Read more: Accused Pelosi attacker David DePape spread QAnon, other far-right, bigoted conspiracies

I won't go so far as to say he was a victim, but he was a vessel for a fire hose flow of propaganda, holding it all in until doing nothing seemed unconscionable. He is accountable for his violence, but it is clear he has lost the ability to parse truth from that swamp of what he calls research.

Somewhere along his journey, DePape began believing that a secret cabal of so-called elites was ruling the world and participating in a cult that sexually abused children.

That's how DePape came up with his list of targets — most of those on it are somewhere in QAnon lore — a set of conspiracies that QAnon expert and Michigan State University professor Laura Dilley told me "absolutely are endemic now."

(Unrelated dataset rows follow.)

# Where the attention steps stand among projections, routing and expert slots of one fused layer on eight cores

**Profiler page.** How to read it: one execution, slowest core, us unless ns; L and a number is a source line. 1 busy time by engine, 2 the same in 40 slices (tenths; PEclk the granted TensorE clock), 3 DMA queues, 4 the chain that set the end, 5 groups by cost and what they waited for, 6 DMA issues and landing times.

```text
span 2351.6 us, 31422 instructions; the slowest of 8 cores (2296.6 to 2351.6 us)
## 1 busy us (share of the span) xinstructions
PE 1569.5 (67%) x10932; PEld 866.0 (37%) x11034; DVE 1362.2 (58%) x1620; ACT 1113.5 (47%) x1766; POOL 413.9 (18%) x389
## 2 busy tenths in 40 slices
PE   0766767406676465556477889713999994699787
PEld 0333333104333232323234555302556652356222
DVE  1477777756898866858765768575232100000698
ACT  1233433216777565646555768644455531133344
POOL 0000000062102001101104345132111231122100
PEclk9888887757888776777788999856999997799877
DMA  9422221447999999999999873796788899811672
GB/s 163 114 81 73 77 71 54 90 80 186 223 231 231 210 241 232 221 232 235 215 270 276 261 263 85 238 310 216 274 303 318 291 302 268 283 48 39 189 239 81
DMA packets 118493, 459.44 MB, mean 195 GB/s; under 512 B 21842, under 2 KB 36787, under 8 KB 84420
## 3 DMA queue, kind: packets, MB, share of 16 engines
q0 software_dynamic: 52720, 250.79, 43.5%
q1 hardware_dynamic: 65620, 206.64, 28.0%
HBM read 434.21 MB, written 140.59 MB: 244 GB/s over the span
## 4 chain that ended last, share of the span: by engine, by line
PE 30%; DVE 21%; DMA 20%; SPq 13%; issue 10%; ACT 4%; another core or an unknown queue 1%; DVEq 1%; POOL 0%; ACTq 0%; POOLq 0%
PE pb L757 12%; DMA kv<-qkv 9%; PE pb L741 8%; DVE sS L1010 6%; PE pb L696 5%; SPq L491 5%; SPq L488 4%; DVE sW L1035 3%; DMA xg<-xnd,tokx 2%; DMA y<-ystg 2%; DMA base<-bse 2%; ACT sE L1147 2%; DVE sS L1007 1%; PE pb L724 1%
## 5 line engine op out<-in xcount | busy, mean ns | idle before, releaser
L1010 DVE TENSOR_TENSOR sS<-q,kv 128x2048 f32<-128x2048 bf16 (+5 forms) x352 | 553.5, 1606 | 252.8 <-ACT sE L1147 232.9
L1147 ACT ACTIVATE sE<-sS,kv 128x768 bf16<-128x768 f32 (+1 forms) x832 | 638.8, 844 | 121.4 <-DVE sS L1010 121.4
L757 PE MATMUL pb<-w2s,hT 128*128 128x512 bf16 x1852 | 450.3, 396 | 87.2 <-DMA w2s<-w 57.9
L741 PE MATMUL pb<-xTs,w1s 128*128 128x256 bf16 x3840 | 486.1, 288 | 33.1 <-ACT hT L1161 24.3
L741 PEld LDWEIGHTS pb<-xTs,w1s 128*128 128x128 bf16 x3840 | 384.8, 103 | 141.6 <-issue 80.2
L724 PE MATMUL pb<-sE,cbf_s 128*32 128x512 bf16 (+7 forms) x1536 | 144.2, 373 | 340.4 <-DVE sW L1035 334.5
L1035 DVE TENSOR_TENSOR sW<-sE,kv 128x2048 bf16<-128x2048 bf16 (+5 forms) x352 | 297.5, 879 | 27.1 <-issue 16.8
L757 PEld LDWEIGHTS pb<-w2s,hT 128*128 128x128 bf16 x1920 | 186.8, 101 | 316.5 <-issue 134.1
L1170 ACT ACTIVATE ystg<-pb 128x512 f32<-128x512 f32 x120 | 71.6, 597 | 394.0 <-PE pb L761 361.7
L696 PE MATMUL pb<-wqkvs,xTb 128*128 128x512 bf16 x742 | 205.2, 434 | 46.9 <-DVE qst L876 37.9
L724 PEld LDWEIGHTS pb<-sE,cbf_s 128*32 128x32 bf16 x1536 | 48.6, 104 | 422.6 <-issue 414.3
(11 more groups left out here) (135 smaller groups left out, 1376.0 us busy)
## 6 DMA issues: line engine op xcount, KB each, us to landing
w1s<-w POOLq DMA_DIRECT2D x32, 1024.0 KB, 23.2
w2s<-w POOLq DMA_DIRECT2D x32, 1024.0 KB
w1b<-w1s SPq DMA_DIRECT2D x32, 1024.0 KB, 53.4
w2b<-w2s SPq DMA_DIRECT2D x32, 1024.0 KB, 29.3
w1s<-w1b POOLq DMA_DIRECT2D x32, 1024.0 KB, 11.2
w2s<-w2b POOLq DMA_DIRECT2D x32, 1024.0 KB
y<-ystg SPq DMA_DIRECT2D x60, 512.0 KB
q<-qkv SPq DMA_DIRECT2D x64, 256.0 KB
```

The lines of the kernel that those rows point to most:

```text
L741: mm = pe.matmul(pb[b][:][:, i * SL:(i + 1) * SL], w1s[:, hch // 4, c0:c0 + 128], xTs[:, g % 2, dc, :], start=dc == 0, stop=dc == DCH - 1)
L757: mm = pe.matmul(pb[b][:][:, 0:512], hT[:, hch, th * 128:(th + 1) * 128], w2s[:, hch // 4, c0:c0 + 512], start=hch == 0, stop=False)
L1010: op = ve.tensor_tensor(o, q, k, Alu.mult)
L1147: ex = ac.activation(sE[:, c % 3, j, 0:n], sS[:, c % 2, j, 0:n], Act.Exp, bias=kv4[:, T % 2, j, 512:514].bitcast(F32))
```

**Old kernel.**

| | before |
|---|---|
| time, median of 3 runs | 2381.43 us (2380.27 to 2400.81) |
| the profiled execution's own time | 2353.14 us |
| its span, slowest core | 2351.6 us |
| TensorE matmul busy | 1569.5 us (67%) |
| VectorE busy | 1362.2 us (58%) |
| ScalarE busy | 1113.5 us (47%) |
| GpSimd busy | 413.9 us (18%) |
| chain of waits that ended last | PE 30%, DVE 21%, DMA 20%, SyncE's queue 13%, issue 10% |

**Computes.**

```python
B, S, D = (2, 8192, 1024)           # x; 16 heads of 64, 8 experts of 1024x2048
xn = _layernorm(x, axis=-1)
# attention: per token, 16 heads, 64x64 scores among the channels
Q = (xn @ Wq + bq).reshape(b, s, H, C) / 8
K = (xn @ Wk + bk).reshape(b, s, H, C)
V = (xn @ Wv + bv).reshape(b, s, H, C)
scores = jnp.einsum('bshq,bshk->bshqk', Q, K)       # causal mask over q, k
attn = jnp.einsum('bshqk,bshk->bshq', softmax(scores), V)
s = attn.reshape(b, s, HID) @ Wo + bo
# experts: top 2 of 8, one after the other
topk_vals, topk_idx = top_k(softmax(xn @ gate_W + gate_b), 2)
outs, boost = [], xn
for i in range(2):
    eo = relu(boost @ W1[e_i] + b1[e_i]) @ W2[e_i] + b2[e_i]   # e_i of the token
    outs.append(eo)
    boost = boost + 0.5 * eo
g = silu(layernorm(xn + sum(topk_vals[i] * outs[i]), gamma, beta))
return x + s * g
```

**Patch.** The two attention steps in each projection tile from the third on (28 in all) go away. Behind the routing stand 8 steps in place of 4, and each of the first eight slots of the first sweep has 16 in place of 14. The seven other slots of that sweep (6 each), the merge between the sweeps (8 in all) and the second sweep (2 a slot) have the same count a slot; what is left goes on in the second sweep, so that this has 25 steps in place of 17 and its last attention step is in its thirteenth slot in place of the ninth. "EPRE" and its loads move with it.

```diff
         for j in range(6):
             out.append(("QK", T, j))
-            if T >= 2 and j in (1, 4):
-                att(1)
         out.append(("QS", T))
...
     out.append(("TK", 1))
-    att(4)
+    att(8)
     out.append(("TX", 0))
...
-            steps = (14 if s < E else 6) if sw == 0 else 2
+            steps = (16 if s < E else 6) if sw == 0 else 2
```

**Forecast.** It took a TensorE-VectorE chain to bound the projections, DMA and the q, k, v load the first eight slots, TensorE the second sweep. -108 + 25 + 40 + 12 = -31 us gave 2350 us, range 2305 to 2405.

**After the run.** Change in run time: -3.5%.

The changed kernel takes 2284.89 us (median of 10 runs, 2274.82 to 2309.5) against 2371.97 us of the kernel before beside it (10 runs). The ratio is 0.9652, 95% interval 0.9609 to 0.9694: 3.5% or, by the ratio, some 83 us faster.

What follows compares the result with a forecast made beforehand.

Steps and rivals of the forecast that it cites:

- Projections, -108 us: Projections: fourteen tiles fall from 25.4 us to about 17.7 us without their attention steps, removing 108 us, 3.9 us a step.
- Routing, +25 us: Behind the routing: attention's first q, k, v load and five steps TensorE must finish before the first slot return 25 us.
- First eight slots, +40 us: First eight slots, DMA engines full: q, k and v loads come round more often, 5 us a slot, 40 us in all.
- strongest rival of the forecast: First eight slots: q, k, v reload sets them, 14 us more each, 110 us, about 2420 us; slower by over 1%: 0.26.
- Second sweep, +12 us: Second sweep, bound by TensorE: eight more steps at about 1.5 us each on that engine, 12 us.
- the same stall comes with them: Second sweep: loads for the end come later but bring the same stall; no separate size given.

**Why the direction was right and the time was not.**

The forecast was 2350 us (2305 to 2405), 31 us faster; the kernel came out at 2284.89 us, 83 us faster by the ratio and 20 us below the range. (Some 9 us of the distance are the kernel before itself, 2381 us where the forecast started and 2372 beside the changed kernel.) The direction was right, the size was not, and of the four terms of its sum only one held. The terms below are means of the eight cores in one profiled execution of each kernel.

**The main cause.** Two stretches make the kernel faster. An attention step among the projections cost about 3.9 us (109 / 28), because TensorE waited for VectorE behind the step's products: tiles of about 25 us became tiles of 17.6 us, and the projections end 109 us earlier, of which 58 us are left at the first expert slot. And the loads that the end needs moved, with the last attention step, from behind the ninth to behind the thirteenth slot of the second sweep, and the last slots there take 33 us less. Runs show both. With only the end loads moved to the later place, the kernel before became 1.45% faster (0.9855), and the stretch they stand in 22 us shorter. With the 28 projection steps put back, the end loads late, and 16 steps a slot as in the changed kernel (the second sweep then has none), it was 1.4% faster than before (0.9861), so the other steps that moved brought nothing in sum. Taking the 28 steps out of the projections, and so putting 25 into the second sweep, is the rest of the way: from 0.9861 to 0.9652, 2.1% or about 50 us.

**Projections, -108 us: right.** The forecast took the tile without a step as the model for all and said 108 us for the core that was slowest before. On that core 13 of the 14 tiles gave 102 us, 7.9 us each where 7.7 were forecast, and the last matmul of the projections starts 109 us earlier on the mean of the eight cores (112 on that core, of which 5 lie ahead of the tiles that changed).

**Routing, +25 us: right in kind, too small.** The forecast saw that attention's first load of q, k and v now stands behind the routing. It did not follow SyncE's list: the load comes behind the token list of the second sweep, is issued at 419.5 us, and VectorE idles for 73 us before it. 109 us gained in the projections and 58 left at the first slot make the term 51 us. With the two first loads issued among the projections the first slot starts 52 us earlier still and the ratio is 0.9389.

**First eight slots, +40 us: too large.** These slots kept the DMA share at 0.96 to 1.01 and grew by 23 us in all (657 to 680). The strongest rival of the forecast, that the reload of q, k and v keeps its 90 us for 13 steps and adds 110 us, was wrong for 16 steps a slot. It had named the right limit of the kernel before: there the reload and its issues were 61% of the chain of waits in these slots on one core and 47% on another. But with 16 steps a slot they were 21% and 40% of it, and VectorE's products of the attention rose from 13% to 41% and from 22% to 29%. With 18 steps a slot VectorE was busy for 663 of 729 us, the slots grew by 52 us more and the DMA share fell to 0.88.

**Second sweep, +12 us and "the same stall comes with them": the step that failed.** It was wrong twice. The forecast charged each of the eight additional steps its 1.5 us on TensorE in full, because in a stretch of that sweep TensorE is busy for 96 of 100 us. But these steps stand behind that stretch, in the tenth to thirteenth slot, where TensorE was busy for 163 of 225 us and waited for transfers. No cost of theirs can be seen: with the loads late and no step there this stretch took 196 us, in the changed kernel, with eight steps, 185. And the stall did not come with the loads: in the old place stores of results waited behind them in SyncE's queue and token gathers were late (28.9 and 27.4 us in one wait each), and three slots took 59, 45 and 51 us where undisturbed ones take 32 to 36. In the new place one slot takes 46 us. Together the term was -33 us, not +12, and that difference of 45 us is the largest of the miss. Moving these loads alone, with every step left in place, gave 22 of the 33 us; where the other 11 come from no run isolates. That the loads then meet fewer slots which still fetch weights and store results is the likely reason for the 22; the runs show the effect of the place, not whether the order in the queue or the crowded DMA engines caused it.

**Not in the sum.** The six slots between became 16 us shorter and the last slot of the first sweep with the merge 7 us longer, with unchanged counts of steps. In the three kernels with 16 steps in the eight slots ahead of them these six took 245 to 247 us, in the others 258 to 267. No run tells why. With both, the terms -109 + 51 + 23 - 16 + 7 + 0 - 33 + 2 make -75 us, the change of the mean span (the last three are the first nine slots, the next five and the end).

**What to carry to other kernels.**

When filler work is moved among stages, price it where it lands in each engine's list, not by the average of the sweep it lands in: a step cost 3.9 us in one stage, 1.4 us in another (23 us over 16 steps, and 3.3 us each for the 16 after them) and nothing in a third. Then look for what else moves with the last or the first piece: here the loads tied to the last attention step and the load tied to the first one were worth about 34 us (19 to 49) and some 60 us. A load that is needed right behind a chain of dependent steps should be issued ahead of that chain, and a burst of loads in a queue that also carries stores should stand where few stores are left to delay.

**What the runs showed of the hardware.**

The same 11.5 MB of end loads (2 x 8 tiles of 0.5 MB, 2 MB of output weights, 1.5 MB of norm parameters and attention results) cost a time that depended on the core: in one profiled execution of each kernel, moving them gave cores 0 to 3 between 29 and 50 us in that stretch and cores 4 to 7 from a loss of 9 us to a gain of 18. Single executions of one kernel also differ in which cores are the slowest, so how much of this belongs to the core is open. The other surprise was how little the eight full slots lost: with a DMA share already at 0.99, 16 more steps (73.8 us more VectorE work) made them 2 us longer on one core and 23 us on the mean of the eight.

At its core, the political turmoil caused by these falsehoods is not much different from the satanic panic that ruled in the 1980s, driven by discomfort with more women joining the workforce and leaving their children in day care. Then, too, conservatives vilified the LGBTQ+ community to fuel fear that children were in danger and American society was on the brink of collapse.

And Donovan points out that even the KKK focused on children and education in the 1920s, with the same arguments about American values.

So none of this is new.

But we are capable of not repeating the past. Hate and conspiracy aren't normal. They aren't American values, to be debated as valid political positions.

David DePape was fighting an enemy conjured by lies. That enemy may not be real, but the danger of those lies is.